Hacker News new | past | comments | ask | show | jobs | submit login
WildGaussians: 3D Gaussian Splatting in the Wild (arxiv.org)
108 points by alphabetting 57 days ago | hide | past | favorite | 19 comments



Not only is there code but they've actually pinned version numbers in their requirements.txt!

Truly an outlier ;)


Corridor Digital created a short film and accompanying making-of video showing the use of gaussian splats vs. photogrammetry to reconstruct an environment: https://youtu.be/GaGcLhhhbDs?si=rJVxF8yNwwbfLBw9&t=306


I love love love seeing how reflections are handled by making essentially a virtual geometry under the floor.

This implies pretty obvious & severe limitations that it's not modelling where lights are or how things bounce, but it is really neat to see & works shockingly well for this use case of moving forward through a scene.


If I recall correctly gaussian splats are direction-dependent, so they can lean reflections "correctly" but since there's no picture in the training set that forces it to do the reflection correctly there's no reason for it to.


The ability to re-light scenes is a step in the right direction, but their examples use the classic easy scenario of an overcast sky with no strong lighting directionality, which can be faked fairly convincingly using ambient occlusion rather than fully simulating (or inferring) the light paths.



I really want them to create a mascot image for the wildgaussian project that is a T-Rex holding two NErF blasters.


Any insights on what it does better than the concurrent works (Gaussian in the Wild, SWAG, Wild-GS)?


Ok, I'll guess I'll have to bite myself. I only spent a couple of minutes with each paper, so my understanding will at best be superficial. Trying to understand something quickly is hard, trying to represent something you haven't understood completely is harder.

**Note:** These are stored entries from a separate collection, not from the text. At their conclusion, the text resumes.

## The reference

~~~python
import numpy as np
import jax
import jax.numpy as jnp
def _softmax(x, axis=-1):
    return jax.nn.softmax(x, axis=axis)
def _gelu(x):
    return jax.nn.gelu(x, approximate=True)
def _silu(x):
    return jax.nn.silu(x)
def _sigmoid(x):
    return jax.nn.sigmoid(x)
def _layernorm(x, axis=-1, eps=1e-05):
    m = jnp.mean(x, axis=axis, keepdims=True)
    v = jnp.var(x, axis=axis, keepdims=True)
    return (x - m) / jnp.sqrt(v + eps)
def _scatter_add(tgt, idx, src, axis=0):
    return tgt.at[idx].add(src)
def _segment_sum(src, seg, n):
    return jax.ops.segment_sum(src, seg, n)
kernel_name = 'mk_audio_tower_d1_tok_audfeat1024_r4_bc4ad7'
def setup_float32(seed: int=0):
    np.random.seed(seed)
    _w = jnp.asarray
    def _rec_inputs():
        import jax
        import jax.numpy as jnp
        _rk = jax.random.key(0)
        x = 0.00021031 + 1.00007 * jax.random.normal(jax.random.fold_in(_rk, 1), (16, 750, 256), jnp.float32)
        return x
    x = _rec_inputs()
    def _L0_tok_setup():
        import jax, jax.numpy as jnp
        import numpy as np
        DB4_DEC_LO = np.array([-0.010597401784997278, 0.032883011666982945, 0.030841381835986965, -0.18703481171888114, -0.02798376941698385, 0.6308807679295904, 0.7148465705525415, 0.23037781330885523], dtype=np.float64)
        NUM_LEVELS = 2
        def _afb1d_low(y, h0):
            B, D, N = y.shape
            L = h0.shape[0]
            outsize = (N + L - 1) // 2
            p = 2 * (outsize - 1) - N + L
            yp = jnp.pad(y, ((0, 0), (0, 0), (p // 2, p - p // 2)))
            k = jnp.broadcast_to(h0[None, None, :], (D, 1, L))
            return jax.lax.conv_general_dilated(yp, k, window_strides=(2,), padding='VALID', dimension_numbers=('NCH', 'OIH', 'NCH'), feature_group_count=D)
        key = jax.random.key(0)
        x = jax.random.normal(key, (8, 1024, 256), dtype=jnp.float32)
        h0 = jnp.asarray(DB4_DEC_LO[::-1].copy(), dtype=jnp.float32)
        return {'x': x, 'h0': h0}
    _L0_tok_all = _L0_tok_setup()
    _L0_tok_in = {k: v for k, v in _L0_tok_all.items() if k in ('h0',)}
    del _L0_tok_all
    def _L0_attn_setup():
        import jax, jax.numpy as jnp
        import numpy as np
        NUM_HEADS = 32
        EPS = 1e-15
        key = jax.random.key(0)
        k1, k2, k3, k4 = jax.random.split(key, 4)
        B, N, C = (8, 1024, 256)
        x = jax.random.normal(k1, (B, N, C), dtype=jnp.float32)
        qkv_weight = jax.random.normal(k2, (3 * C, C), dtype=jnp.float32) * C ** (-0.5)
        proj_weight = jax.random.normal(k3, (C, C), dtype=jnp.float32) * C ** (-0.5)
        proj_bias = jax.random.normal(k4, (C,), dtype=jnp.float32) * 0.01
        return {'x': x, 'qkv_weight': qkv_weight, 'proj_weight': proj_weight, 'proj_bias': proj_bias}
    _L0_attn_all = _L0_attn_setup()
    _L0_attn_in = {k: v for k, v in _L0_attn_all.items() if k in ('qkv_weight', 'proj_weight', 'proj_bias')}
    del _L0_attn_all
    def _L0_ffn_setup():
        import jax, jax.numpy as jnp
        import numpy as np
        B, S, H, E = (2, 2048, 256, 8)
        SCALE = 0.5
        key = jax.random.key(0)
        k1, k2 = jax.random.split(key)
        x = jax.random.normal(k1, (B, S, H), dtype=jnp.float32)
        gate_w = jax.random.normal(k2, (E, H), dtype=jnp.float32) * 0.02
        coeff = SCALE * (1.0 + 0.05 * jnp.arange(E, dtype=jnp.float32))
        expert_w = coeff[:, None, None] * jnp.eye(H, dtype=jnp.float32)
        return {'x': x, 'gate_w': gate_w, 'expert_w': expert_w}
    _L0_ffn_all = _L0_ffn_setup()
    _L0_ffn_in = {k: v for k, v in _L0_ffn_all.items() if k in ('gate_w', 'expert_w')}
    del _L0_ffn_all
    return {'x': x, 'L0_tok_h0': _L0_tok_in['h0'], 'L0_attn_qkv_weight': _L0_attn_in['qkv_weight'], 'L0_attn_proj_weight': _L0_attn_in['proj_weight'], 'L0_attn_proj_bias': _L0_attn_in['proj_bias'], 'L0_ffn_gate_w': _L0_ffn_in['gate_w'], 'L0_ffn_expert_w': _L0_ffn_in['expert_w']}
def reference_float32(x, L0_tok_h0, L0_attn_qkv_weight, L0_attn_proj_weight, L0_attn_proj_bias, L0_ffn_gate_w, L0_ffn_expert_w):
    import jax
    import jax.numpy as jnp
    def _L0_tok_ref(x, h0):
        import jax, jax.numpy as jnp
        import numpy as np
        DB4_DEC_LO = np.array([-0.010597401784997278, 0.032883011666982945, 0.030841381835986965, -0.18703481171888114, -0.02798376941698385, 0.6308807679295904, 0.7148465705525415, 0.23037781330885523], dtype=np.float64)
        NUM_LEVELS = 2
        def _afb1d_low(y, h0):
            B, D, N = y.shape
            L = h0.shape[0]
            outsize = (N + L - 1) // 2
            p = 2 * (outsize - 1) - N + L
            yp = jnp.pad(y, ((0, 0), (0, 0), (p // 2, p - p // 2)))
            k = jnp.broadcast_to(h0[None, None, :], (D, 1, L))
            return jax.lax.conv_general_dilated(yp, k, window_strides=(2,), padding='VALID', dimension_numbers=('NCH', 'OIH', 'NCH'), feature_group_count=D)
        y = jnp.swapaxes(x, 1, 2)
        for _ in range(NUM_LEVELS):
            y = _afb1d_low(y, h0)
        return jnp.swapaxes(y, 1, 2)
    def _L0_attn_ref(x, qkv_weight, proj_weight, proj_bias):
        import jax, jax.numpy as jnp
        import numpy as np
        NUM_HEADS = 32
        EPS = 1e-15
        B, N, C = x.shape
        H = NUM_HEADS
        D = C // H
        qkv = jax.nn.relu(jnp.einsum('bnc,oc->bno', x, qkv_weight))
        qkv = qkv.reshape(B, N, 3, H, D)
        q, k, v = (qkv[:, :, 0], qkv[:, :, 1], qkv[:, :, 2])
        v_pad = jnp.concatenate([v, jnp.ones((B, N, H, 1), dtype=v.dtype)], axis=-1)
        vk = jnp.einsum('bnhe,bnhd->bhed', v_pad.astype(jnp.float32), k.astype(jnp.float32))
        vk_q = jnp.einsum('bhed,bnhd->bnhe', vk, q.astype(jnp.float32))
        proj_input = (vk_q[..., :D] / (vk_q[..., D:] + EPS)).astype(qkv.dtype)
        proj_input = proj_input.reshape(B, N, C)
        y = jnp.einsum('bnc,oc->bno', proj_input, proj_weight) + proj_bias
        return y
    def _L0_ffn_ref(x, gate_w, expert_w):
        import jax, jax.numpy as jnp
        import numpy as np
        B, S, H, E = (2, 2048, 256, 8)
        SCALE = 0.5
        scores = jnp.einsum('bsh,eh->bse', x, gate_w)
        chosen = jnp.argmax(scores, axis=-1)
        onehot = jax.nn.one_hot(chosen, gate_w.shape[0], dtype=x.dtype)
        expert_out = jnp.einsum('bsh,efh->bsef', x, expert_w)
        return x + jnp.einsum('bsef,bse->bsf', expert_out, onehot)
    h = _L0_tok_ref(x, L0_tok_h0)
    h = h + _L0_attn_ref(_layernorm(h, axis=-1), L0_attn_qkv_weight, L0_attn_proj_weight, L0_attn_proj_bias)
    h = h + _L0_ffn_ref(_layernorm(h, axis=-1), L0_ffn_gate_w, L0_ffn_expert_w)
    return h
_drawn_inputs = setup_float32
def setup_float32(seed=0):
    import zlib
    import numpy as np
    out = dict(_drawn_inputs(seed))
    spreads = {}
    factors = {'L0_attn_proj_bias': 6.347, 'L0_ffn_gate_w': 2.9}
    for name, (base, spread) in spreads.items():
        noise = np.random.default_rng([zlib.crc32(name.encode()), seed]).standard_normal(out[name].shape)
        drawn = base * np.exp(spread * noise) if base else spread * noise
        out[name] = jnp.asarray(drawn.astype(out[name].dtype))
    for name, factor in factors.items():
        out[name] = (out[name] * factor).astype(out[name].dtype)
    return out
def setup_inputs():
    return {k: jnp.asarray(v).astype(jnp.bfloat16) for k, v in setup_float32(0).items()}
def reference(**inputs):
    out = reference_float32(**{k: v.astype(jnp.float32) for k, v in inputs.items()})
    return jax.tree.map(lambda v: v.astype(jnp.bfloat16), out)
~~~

So please consider every bit of information in this post a likely misrepresentation, overgeneralization, or just plain wrong (welcome to the internet!). But it might help you select which papers you'd want to look at, so I'm still posting it.

All these in-the-wild-methods share a similar setup, in that they do two things: appearance modelling (for daytime and weather and season and exposure, usually with per-image and per-Gaussian embeddings), and modelling/masking of transient objects (for tourists and dogs and water and blimps).

WildGaussians (this post): For the appearance modelling, they have a learnable per-Gaussian and a per-image embedding. They are fed into an MLP to produce affine transformations applied to the spherical harmonics (SH) params. So if you like a fixed appearance, you can pre-compute SH params and throw the scene into a standard 3DGS renderer.

The affine transformations are inspired by "Urban radiance fields", which predicts affine params form image embedding alone. WildGaussians use also per-Gaussian appearance embedding for local changes.

For the transients, they have an "uncertainty modelling" module, which computes DINOv2 features of the rendered image, and of the GT image. They compare, upsample and binarize them into a per-pixel mask, which is thrown onto the DSSIM and L1 loss.

Paper reads well, probably interesting to dive into how the uncertainty modelling really works. Straightforward setup (with the split into appearance and uncertainty), can be followed along well.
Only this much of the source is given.